LG Schweinfurt11 T 120/2028.10.2020GE 2020, 1630

ZPO § 185

Leitsätze

häufig von der Redaktion verfasst

1. Die öffentliche Zustellung des Titels gegen einen ehemaligen Mieter setzt (nur zumutbare) Nachforschungen des Vermieters über den Aufenthaltsort voraus.

2. Diese sind bei einem Vermieter jedenfalls dann erfüllt, wenn die Meldeanschrift durch einen Mitarbeiter an Ort und Stelle überprüft und ein ehemaliger Mitbewohner vergeblich um Auskunft gebeten wurde.

(Leitsätze der Redaktion)

Aus den Gründen

Wortlaut des Gerichts

I. Das Amtsgericht Schweinfurt hat nach vorangegangenem Teil-Versäumnisurteil vom 18.3.2019 mit Teil-Versäumnis- und Endurteil vom 27.8.2019 den Bekl. zu 2 zur Räumung und Herausgabe einer von der Kl. angemieteten Wohnung verurteilt und den Bekl. als Gesamtschuldner die Kosten des Rechtsstreits auferlegt.

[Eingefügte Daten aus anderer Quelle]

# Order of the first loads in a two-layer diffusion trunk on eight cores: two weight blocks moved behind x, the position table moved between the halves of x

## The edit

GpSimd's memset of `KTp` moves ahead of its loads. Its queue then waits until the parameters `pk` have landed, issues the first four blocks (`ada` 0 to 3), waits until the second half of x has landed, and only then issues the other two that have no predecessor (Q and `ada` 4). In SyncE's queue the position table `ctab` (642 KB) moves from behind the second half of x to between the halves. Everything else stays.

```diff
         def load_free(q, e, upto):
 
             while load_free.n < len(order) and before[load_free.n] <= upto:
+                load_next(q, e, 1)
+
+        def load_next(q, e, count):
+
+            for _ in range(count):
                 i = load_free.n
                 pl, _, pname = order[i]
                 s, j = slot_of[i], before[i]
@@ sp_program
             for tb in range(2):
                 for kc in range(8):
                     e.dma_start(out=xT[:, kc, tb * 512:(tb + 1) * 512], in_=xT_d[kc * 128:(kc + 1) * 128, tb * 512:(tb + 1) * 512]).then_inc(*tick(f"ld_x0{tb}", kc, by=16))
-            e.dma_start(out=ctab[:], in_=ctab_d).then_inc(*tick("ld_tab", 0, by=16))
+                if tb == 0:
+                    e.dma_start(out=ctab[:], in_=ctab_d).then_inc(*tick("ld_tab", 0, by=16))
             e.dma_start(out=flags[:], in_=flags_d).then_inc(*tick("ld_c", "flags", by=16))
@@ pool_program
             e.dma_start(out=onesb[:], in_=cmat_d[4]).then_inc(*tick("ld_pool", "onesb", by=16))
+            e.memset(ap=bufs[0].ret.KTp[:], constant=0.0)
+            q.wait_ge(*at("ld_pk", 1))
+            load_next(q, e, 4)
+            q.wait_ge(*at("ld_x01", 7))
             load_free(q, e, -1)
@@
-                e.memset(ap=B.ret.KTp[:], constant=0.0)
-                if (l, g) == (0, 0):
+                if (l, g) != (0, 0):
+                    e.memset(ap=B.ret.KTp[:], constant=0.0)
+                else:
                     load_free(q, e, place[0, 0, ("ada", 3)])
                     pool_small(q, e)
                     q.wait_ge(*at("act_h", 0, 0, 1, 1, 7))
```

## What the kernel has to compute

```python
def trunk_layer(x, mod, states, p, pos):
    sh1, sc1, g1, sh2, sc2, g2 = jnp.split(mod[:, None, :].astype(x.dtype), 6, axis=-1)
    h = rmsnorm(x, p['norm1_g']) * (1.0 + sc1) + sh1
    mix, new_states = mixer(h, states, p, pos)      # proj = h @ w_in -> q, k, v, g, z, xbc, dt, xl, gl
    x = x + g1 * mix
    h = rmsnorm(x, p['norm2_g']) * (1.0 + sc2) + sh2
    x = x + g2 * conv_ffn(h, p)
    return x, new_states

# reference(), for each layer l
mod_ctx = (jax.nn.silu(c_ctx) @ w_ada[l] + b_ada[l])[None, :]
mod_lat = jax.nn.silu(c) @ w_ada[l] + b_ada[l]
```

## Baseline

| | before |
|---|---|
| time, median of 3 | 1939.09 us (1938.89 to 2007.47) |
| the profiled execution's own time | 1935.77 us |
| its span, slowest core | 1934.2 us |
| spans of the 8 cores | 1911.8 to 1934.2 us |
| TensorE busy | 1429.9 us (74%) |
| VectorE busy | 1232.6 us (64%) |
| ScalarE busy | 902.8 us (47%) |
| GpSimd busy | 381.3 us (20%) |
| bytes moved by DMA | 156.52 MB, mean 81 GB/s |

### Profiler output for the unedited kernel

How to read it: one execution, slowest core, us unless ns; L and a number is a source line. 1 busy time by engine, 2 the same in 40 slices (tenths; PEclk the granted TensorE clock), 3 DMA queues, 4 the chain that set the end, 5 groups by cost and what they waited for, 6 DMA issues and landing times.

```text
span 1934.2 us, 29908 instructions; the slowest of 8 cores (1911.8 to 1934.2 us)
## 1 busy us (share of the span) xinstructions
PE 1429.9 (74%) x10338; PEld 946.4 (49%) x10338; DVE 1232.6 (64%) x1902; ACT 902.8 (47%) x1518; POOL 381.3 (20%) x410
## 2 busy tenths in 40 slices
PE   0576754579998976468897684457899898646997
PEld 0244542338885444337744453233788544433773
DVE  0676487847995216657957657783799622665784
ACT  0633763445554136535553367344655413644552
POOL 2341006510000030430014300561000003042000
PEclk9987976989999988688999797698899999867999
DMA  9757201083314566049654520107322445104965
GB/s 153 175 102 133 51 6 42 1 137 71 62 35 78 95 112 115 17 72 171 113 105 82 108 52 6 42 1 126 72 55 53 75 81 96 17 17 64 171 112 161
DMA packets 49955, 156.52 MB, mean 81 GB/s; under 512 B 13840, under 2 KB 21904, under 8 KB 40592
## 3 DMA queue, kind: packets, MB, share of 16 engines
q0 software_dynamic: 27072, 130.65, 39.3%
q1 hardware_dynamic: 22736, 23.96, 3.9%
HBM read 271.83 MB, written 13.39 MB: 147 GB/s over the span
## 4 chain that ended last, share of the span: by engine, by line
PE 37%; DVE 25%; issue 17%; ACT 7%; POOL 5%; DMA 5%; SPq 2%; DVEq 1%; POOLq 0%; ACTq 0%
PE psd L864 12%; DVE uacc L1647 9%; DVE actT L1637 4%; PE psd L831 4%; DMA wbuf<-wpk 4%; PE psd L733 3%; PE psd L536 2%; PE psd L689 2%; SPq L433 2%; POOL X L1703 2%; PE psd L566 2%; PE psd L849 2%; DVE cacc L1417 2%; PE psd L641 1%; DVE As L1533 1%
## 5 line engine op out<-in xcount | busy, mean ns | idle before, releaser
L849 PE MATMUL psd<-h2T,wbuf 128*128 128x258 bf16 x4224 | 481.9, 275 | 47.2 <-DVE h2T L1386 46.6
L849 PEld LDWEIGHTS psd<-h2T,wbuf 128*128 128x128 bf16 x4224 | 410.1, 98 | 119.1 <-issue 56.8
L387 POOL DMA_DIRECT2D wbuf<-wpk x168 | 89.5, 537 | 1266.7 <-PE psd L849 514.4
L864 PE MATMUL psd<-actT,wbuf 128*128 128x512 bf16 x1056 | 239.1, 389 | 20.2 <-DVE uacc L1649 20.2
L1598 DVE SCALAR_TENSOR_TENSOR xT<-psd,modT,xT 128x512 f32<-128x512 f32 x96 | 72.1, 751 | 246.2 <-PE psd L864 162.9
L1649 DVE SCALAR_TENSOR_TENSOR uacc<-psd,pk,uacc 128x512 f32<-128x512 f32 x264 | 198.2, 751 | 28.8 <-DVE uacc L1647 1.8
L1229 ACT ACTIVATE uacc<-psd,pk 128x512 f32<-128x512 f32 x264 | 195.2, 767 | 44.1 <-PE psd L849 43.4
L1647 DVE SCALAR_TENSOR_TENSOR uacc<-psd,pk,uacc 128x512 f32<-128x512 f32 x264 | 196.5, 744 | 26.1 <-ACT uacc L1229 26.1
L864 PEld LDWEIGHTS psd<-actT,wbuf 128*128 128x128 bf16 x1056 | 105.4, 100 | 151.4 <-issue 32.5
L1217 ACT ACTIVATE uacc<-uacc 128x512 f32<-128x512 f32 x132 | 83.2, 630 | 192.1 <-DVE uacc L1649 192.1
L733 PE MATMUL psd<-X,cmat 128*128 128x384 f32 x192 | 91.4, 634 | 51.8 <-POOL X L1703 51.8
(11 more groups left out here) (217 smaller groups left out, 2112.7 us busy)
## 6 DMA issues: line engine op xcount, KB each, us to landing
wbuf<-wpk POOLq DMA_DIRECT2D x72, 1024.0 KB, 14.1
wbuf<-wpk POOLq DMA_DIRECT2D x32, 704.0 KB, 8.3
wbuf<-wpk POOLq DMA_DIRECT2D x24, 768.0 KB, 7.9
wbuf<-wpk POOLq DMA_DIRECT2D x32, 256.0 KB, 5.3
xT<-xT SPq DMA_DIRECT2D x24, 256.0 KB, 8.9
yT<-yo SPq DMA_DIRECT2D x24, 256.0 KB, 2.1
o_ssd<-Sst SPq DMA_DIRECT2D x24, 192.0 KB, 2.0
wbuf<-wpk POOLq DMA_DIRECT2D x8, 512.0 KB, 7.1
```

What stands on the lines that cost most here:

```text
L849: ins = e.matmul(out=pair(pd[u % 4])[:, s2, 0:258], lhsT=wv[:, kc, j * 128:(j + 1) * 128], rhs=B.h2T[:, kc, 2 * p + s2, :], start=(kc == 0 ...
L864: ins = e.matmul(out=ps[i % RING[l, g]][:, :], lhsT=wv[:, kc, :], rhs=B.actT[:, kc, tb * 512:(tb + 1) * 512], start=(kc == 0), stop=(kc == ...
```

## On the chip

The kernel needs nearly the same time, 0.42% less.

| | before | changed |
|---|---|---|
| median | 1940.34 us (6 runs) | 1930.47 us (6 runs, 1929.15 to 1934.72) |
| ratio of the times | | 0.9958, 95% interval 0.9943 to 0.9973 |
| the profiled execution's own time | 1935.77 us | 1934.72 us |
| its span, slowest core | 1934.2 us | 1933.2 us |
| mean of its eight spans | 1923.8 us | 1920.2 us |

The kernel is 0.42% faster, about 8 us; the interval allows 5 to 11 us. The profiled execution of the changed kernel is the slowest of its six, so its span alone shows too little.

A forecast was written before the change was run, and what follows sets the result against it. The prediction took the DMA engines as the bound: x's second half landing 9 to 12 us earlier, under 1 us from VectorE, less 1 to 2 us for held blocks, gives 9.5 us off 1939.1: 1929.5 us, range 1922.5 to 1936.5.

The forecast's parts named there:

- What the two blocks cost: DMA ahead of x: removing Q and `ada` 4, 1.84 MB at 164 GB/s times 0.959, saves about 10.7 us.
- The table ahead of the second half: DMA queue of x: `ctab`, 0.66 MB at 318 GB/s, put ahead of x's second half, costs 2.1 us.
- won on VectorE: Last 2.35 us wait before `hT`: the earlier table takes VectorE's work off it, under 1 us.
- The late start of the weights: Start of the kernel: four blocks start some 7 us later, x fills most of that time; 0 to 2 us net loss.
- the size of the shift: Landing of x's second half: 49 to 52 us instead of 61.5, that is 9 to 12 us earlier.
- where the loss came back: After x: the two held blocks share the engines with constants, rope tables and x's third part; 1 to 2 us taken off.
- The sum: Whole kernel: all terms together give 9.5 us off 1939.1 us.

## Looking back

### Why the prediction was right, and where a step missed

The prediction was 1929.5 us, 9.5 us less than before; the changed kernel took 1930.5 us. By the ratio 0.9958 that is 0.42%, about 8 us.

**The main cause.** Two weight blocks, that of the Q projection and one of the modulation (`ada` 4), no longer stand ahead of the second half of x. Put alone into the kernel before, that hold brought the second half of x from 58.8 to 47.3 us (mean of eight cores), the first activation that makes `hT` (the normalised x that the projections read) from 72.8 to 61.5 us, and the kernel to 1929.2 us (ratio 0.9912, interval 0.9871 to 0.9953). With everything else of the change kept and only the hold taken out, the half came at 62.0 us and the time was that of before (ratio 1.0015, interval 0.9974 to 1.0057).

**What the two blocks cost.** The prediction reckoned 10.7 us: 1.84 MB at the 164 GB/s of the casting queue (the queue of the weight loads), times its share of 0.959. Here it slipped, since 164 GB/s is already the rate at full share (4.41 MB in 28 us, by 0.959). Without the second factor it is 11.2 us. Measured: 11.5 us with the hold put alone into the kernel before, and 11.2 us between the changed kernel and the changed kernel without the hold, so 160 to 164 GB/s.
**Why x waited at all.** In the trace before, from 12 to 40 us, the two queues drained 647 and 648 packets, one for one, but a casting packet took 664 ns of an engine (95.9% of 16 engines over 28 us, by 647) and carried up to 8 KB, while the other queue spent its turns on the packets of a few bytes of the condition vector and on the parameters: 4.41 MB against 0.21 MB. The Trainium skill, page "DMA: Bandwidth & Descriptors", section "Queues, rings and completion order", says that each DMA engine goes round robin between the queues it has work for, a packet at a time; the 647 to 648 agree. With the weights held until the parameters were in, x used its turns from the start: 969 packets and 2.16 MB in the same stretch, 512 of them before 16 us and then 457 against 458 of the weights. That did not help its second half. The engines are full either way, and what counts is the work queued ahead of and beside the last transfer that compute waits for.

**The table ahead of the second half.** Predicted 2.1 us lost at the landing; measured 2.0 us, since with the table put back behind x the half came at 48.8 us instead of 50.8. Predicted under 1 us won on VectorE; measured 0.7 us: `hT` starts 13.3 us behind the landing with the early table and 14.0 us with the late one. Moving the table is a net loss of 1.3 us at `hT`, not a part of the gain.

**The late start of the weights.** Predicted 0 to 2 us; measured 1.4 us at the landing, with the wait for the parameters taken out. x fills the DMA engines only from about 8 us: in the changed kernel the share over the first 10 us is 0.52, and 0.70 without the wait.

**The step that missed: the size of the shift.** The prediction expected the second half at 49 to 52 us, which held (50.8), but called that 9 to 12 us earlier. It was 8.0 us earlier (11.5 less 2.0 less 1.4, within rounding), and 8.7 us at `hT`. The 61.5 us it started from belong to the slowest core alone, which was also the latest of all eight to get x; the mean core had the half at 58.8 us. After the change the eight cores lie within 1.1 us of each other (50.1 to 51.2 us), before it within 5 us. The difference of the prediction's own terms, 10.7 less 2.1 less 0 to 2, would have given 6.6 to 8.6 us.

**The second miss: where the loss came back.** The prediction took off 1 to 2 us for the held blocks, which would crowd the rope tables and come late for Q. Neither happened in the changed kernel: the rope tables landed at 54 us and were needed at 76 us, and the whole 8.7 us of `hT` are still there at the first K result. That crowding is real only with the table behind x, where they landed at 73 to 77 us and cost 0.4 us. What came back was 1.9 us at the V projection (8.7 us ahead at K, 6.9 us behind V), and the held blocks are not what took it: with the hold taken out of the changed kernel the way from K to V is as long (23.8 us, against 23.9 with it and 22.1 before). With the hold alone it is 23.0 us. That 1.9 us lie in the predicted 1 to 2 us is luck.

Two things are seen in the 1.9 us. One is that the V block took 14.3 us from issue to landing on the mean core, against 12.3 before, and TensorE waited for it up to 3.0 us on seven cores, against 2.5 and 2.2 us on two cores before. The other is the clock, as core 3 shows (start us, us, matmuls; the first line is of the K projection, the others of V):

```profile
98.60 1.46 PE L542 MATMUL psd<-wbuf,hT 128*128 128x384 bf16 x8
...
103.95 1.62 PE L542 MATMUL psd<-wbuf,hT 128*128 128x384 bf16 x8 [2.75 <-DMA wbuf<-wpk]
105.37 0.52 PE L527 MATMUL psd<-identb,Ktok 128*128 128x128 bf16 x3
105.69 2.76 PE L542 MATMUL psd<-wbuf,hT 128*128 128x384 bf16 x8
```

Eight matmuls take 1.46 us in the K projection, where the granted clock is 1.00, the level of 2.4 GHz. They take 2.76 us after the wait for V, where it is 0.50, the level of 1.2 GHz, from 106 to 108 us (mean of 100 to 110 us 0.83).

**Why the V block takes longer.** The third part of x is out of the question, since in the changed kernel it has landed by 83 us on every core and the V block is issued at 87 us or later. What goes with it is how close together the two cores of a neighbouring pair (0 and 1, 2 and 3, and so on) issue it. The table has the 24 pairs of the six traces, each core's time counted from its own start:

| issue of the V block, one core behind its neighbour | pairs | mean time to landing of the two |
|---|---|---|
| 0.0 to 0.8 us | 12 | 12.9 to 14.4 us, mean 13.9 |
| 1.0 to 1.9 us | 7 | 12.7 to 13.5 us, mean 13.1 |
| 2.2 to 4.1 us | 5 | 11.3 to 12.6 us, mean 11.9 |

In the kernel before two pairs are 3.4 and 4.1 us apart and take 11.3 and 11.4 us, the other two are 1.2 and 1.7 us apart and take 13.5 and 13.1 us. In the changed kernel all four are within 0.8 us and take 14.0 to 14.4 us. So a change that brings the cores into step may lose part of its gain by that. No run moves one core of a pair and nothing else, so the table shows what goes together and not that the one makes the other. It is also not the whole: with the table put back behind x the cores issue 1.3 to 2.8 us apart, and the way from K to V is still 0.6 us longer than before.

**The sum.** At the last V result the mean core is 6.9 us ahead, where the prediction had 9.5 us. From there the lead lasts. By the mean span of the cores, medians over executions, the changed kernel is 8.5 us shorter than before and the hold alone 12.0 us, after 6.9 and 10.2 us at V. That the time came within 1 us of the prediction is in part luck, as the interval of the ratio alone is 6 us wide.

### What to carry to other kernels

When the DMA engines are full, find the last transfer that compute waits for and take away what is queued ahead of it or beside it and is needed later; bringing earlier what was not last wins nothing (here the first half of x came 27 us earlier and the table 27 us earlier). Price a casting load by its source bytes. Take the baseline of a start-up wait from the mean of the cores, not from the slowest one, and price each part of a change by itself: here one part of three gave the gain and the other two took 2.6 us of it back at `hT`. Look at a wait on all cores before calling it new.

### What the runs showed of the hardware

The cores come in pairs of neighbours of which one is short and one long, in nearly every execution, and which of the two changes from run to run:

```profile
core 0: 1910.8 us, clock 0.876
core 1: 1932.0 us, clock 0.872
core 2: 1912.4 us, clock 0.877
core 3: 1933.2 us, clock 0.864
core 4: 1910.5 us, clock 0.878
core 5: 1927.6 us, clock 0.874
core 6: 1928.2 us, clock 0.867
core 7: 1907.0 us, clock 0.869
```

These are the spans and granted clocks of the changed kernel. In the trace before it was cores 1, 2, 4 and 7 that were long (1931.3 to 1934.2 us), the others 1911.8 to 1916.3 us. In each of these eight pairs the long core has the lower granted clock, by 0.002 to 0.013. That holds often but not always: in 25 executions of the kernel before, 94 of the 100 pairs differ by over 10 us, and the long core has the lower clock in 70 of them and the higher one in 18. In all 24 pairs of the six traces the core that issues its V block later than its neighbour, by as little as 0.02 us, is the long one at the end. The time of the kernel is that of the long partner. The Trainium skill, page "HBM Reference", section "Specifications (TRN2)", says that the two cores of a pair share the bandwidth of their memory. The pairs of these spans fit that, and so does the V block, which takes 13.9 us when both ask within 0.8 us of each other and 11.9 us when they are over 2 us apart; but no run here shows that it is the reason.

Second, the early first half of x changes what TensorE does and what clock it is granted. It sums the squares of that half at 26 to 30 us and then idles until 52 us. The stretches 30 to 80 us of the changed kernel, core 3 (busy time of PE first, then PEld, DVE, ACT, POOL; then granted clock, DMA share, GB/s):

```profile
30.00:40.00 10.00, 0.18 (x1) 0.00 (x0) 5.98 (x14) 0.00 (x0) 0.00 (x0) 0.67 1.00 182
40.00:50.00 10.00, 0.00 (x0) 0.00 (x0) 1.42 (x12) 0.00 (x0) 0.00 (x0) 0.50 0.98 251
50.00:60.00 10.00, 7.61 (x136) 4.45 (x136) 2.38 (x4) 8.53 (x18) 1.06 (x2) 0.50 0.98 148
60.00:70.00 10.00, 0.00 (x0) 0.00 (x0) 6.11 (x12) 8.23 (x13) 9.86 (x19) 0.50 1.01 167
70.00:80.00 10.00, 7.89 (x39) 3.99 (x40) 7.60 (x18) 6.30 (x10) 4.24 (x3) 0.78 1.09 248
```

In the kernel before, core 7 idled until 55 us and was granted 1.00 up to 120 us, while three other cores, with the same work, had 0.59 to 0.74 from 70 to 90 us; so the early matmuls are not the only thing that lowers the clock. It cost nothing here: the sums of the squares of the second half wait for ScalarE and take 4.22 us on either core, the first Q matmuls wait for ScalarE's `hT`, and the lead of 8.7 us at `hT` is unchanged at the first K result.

Mit Kostenfestsetzungsbeschluss vom 14.11.2019 hat das Amtsgericht Schweinfurt die vom Bekl. zu 1 und Bekl. zu 2 als Gesamtschuldner an die Kl. zu erstattenden Kosten auf 1.110,83 € festgesetzt.

Die Zustellung des Kostenfestsetzungsbeschlusses an den Bekl. zu 2 war nicht möglich, auch nicht unter der von der Kl. auf Anfrage mitgeteilten Anschrift …, Schweinfurt. Die Kl. hat daraufhin mit Schriftsatz vom 21.4.2020 die öffentliche Zustellung des Kostenfestsetzungsbeschlusses beantragt und zur Begründung ausgeführt, der Bekl. zu 2 sei gemäß Auskunft der Stadt Schweinfurt vom 15.4.2020 immer noch unter der Anschrift …, Schweinfurt gemeldet. Mit Schriftsatz vom 6.7.2020 teilte die Kl. ergänzend mit, die Sachbearbeiterin der Kl. habe vor Ort die Wohnungsadresse überprüft, ein Briefkastenschild habe nicht aufgefunden werden können, auch eine Internetrecherche sei ergebnislos geblieben.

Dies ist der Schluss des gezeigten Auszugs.